Aim of the exercise: List each line of the data that holds the string "landed", please.

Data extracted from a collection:
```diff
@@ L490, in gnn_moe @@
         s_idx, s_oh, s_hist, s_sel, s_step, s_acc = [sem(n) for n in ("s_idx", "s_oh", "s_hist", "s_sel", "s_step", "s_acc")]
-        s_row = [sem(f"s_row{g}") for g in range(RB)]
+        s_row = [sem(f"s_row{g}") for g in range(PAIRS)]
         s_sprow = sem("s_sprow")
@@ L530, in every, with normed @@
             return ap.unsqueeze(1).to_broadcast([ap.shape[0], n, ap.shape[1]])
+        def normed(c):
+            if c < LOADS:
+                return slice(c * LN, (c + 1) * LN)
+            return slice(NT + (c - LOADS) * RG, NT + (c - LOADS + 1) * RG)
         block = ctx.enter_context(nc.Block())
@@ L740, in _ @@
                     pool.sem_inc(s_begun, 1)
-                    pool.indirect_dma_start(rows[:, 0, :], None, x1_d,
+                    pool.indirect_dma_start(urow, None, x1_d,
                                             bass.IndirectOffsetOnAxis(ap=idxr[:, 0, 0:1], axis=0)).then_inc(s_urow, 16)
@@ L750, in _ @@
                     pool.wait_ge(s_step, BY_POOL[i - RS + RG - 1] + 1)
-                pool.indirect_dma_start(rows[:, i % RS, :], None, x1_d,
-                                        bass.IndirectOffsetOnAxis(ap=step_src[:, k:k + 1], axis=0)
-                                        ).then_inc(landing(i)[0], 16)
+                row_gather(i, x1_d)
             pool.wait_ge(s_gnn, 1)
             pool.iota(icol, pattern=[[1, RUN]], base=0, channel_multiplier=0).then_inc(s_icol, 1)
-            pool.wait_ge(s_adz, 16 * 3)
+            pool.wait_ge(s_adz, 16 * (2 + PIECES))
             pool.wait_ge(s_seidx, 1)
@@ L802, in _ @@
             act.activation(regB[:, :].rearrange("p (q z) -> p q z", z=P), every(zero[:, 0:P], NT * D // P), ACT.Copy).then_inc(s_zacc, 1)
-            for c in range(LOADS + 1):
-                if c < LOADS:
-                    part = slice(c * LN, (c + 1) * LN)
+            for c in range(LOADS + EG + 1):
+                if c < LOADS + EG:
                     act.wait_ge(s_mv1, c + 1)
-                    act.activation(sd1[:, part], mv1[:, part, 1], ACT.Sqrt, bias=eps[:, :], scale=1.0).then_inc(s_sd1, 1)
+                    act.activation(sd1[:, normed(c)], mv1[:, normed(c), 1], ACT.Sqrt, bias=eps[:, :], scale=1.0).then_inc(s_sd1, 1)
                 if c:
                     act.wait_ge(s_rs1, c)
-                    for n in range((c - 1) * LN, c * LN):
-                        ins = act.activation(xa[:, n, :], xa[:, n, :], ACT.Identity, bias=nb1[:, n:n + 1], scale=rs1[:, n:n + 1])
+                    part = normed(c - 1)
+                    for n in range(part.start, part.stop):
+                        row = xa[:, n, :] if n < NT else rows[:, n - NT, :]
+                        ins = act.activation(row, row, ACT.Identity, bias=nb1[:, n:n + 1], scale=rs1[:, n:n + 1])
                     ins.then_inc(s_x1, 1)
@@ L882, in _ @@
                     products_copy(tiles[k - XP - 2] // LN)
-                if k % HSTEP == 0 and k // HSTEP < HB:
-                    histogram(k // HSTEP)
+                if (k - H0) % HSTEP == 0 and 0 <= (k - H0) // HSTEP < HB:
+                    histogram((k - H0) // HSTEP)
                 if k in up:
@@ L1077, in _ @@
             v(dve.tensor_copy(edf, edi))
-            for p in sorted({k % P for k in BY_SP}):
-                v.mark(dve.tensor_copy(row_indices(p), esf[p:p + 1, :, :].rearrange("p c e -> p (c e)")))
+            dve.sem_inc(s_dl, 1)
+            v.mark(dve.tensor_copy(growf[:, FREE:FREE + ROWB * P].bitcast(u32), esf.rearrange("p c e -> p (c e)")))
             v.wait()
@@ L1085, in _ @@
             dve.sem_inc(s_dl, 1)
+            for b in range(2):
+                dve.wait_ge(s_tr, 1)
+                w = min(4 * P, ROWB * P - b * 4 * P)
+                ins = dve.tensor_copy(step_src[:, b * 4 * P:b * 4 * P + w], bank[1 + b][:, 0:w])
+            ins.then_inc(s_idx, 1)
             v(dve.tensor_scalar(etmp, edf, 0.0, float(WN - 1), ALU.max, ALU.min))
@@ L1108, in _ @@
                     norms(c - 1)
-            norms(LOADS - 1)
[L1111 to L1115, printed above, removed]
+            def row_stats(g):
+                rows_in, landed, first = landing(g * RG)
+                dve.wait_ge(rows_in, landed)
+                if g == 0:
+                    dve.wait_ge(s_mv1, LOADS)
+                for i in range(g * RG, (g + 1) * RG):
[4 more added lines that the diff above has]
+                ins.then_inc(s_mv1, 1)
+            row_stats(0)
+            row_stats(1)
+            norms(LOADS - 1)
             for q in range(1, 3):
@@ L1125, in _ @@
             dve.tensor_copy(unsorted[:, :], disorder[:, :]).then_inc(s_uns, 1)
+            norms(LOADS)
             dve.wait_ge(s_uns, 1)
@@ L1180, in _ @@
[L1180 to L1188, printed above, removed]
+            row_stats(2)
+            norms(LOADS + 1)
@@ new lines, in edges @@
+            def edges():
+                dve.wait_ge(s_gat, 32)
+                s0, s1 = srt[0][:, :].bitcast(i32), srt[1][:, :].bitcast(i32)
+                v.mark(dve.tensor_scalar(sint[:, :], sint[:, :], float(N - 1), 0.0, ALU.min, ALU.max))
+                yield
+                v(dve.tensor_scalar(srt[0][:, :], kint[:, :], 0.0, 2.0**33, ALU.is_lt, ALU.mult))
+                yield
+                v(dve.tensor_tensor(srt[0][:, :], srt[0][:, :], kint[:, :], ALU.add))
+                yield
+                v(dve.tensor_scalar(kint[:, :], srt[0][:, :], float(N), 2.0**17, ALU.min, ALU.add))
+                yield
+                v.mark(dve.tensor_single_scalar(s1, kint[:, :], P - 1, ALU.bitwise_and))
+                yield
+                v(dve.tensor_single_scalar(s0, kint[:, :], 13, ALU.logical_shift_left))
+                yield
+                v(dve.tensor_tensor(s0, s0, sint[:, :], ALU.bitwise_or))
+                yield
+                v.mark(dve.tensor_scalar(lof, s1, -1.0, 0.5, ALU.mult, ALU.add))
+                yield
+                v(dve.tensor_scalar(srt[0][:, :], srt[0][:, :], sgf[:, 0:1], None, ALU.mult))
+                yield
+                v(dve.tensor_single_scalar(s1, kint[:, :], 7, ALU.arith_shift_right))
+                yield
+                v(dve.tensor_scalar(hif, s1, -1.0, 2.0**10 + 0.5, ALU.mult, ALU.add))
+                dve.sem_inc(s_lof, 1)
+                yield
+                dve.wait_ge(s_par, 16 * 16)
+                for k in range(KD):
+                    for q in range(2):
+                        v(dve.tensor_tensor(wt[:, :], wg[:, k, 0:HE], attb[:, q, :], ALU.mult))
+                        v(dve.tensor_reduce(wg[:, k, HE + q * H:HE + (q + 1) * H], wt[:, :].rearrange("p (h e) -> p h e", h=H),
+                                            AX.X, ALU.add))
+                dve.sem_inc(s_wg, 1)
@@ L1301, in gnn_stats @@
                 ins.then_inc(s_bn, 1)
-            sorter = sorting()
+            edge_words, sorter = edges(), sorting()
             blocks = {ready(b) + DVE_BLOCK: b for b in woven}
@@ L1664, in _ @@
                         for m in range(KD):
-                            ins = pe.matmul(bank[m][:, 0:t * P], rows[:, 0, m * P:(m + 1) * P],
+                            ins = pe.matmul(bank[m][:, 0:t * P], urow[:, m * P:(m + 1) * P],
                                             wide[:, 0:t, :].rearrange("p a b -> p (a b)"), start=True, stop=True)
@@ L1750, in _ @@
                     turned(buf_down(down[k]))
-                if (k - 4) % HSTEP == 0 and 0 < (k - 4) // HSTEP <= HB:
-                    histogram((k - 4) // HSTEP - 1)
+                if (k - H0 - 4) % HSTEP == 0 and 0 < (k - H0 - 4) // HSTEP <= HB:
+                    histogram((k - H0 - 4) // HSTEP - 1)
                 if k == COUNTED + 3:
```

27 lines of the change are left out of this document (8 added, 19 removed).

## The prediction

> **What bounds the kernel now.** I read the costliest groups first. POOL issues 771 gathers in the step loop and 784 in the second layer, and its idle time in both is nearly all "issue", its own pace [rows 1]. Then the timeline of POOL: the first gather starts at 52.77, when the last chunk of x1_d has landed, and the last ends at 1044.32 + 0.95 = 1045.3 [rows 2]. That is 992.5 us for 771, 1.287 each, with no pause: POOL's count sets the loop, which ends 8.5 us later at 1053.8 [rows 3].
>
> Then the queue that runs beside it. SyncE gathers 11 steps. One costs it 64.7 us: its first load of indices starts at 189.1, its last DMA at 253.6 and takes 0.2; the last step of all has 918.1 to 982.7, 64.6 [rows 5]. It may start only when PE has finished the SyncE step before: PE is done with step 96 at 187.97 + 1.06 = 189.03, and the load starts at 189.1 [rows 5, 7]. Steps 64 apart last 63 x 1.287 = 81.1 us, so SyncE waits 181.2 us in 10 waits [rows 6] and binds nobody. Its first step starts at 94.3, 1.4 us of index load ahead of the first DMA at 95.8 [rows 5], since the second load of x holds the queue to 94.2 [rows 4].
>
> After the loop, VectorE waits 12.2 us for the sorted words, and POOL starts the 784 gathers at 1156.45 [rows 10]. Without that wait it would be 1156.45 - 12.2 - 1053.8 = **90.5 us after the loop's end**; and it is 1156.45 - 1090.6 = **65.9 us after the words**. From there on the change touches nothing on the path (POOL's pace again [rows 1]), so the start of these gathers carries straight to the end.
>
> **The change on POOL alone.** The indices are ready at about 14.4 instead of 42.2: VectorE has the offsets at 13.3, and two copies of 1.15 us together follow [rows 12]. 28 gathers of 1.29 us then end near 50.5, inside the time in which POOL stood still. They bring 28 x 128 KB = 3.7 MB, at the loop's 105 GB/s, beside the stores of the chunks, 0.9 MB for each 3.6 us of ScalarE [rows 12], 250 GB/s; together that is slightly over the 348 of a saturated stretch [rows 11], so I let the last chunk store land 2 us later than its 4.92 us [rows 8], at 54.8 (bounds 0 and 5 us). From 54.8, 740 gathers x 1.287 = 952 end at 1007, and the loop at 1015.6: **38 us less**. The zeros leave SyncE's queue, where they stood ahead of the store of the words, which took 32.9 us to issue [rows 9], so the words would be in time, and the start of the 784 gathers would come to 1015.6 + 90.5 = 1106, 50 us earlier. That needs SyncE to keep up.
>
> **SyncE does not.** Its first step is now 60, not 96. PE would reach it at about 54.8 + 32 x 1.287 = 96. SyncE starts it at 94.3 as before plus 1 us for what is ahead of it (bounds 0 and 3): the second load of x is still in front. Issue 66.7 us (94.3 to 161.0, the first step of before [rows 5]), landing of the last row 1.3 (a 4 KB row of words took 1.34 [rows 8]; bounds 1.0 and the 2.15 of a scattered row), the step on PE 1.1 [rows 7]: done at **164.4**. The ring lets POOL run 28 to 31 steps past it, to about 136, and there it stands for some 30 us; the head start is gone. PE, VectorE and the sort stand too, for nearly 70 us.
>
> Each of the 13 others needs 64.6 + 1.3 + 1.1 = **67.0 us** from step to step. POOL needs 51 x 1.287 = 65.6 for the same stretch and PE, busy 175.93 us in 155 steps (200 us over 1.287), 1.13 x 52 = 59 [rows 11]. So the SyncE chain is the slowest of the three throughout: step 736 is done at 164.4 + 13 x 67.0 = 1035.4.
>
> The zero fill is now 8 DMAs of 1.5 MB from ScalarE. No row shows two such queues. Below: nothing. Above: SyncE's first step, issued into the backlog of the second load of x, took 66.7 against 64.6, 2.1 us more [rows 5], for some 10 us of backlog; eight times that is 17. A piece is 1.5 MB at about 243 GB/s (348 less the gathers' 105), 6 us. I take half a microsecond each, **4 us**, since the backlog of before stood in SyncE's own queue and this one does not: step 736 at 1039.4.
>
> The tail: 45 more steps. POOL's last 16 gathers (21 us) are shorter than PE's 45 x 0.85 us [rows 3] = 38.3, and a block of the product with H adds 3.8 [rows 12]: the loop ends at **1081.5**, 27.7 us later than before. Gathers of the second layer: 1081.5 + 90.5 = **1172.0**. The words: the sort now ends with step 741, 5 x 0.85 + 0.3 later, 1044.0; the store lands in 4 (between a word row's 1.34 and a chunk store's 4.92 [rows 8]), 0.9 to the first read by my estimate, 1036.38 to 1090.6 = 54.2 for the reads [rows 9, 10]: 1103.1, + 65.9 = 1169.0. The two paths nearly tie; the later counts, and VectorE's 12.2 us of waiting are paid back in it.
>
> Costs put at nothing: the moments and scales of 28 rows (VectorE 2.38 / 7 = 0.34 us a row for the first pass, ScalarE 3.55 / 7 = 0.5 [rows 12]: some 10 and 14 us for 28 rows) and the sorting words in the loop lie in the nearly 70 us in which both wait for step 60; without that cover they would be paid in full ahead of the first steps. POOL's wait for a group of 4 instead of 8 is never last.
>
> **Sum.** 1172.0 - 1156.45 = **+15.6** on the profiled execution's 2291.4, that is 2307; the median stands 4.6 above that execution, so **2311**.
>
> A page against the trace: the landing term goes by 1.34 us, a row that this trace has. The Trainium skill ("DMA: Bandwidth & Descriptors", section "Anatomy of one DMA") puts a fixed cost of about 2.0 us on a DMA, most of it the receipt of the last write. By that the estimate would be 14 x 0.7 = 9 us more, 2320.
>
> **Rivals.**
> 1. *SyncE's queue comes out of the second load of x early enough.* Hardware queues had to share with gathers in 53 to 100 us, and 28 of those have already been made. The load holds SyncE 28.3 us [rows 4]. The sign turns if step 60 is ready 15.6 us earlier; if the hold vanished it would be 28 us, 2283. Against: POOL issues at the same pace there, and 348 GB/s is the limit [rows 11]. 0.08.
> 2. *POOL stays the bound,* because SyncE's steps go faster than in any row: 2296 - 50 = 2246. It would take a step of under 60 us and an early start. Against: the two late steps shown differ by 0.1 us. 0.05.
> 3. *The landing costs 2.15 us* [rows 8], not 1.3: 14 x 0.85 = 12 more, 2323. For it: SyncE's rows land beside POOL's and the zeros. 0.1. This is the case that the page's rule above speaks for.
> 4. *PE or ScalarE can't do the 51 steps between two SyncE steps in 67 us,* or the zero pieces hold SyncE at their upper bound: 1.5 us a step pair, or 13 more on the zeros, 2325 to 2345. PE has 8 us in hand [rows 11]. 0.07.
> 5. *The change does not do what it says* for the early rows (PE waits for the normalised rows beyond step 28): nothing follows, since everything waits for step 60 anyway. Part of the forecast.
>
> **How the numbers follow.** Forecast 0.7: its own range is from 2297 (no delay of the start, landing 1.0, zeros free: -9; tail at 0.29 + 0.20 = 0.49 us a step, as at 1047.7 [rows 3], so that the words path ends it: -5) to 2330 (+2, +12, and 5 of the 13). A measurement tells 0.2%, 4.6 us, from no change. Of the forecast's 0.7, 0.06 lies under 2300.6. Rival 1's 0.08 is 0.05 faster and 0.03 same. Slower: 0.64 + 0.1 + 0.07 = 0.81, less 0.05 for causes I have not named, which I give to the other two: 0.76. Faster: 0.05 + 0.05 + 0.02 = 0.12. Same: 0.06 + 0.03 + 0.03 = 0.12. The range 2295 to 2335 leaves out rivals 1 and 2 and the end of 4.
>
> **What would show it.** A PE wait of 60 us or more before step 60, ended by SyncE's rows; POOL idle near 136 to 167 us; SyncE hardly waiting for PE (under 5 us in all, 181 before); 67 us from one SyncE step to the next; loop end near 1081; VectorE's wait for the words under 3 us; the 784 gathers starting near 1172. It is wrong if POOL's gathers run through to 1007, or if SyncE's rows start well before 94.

Result:
+                rows_in, landed, first = landing(g * RG)
+                dve.wait_ge(rows_in, landed)
> **What bounds the kernel now.** I read the costliest groups first. POOL issues 771 gathers in the step loop and 784 in the second layer, and its idle time in both is nearly all "issue", its own pace [rows 1]. Then the timeline of POOL: the first gather starts at 52.77, when the last chunk of x1_d has landed, and the last ends at 1044.32 + 0.95 = 1045.3 [rows 2]. That is 992.5 us for 771, 1.287 each, with no pause: POOL's count sets the loop, which ends 8.5 us later at 1053.8 [rows 3].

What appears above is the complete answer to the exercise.